[[ EXTRACTED RECORDS open ]]
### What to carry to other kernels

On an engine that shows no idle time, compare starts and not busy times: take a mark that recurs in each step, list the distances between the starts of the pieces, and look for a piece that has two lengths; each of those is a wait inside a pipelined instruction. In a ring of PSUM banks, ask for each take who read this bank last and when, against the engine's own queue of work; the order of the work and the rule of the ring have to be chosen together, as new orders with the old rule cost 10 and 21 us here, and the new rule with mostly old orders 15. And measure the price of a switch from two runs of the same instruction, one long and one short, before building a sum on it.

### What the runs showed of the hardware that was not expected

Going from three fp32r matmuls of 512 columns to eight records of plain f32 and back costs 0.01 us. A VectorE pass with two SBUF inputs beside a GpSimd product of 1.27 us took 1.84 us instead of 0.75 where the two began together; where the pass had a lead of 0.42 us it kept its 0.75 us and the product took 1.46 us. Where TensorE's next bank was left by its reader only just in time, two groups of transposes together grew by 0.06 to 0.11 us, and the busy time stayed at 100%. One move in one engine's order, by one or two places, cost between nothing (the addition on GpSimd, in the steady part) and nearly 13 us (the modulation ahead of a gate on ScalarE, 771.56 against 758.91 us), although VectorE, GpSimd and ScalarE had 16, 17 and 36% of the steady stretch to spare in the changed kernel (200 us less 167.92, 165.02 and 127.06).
[[ EXTRACTED RECORDS closed ]]
[[ EXTRACTED RECORDS open ]]
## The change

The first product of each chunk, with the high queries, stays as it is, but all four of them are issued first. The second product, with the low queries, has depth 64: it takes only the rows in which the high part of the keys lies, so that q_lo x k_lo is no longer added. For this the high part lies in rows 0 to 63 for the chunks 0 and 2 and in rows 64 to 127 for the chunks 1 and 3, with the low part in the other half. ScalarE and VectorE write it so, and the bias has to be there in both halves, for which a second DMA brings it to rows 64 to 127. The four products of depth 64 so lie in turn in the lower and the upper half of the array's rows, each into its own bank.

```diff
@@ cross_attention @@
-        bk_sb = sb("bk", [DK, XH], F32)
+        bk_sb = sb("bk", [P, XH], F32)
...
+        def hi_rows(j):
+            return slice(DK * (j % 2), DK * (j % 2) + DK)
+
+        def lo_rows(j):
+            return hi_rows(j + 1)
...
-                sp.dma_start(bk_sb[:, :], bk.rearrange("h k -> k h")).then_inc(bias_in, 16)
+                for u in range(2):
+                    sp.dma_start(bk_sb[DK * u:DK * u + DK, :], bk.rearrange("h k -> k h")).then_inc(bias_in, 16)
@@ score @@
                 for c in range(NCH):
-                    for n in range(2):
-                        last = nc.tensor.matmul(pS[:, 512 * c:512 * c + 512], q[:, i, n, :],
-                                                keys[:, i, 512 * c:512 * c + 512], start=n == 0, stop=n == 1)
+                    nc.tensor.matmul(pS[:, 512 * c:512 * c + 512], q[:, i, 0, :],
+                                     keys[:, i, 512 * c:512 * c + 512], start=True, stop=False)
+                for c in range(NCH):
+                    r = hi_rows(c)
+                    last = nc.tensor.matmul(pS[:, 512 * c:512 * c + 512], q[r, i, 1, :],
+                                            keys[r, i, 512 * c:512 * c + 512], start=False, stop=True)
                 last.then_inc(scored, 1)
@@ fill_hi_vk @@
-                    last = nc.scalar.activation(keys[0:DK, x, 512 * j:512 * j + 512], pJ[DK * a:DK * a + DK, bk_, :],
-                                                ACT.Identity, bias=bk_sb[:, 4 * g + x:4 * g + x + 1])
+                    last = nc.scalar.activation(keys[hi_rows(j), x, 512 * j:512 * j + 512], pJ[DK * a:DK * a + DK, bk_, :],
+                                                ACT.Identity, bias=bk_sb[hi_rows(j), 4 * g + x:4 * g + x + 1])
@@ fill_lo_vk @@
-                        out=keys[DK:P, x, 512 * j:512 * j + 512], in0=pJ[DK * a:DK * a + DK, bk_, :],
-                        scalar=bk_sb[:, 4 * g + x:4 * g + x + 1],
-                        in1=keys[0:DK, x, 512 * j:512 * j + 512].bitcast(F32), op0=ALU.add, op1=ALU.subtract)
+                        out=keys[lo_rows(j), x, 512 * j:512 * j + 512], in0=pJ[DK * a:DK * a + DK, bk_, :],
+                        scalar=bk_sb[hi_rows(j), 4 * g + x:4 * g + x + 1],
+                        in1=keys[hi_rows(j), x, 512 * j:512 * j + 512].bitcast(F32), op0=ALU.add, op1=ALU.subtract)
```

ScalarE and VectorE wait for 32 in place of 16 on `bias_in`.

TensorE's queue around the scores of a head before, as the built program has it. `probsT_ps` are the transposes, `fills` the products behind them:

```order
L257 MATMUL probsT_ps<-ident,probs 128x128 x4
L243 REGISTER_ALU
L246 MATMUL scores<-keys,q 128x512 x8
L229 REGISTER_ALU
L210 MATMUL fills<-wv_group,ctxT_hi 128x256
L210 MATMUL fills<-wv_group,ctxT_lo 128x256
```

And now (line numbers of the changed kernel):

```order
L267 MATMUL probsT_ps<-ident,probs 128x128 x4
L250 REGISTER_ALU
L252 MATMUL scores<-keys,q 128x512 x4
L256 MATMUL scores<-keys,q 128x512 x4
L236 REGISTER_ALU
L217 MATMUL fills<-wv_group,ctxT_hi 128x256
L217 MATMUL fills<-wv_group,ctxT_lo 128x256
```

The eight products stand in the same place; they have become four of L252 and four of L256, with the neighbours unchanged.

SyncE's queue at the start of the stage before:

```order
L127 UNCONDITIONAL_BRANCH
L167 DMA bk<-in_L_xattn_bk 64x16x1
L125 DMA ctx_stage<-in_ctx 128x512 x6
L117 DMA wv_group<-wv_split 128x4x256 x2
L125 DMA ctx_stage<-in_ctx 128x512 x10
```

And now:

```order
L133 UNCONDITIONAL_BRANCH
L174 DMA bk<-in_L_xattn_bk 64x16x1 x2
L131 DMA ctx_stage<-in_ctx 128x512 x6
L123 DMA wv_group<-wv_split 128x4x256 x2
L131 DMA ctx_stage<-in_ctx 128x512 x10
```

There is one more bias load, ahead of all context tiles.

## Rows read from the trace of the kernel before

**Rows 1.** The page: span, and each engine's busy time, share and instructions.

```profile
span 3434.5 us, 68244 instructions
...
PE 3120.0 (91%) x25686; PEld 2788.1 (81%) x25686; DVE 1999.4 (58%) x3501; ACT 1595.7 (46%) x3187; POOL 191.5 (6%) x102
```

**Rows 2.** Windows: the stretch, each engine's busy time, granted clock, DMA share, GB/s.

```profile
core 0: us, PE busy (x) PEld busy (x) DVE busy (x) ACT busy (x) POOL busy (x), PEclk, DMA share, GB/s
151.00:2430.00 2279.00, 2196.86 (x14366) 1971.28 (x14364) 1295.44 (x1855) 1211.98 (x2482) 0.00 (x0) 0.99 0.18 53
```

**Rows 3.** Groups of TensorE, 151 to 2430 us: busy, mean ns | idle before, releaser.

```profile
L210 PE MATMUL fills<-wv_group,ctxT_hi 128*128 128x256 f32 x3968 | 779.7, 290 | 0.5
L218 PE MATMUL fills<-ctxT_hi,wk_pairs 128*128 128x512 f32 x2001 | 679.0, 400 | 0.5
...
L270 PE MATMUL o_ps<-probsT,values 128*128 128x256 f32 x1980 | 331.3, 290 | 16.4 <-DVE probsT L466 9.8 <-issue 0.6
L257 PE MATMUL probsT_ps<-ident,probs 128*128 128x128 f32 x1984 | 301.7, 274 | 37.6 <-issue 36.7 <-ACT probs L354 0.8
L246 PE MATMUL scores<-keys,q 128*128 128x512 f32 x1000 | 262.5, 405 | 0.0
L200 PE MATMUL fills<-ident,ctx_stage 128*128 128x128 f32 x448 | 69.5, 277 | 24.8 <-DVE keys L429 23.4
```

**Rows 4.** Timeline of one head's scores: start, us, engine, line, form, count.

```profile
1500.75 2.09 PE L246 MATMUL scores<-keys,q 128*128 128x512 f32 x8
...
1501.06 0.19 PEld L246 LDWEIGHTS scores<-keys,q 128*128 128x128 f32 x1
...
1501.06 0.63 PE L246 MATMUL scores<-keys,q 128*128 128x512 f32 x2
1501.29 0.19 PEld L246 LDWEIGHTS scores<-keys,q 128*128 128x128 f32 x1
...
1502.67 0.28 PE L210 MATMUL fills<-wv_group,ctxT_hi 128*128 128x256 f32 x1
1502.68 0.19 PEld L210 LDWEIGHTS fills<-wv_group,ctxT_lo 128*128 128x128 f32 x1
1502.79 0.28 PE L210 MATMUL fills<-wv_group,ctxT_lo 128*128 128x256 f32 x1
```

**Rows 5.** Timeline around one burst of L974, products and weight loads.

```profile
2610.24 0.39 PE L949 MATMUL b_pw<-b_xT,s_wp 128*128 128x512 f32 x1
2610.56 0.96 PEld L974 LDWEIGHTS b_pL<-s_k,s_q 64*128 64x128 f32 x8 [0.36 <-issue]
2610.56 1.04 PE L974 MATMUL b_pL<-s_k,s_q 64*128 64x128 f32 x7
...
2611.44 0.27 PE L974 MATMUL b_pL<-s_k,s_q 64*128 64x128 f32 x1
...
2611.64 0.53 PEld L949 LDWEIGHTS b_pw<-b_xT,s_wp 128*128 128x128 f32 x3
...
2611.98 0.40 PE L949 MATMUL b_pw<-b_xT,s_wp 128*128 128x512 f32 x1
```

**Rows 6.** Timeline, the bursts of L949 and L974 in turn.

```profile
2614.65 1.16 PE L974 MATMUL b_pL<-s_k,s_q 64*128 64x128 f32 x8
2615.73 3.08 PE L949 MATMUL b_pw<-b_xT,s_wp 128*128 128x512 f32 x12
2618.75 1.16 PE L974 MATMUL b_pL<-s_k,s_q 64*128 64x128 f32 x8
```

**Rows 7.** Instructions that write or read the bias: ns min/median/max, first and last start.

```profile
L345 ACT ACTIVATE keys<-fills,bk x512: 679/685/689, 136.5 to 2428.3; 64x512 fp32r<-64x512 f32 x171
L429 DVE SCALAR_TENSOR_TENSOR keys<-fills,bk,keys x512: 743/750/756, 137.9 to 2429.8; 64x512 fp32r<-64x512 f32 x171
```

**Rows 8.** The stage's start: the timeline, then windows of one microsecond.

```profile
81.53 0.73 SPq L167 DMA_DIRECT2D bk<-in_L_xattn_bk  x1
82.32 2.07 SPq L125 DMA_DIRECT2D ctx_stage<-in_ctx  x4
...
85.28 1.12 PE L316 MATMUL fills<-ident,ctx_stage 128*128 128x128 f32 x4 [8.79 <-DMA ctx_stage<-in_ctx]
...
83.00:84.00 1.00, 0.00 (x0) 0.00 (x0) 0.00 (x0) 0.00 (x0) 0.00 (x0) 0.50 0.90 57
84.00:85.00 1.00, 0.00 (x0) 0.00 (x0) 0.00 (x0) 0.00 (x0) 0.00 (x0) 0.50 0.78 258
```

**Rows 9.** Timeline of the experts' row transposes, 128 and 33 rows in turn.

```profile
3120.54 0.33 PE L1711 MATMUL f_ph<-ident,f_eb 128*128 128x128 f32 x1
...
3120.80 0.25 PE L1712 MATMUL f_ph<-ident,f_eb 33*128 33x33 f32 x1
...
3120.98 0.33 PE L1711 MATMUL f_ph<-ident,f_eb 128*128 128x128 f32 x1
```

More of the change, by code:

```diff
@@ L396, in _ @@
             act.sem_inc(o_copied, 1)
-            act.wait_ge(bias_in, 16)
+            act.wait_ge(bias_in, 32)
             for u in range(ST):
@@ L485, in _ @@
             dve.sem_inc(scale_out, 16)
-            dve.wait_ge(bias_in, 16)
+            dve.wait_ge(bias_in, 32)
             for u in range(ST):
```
[[ EXTRACTED RECORDS closed ]]
Using only the entries above, output the line with "### What to carry to other kernels", the line with "On an engine", and all lines between them, exactly as they stand.

TASK ANSWER:
### What to carry to other kernels

On an engine that shows no idle time, compare starts and not busy times: take a mark that recurs in each step, list the distances between the starts of the pieces, and look for a piece that has two lengths; each of those is a wait inside a pipelined instruction. In a ring of PSUM banks, ask for each take who read this bank last and when, against the engine's own queue of work; the order of the work and the rule of the ring have to be chosen together, as new orders with the old rule cost 10 and 21 us here, and the new rule with mostly old orders 15. And measure the price of a switch from two runs of the same instruction, one long and one short, before building a sum on it.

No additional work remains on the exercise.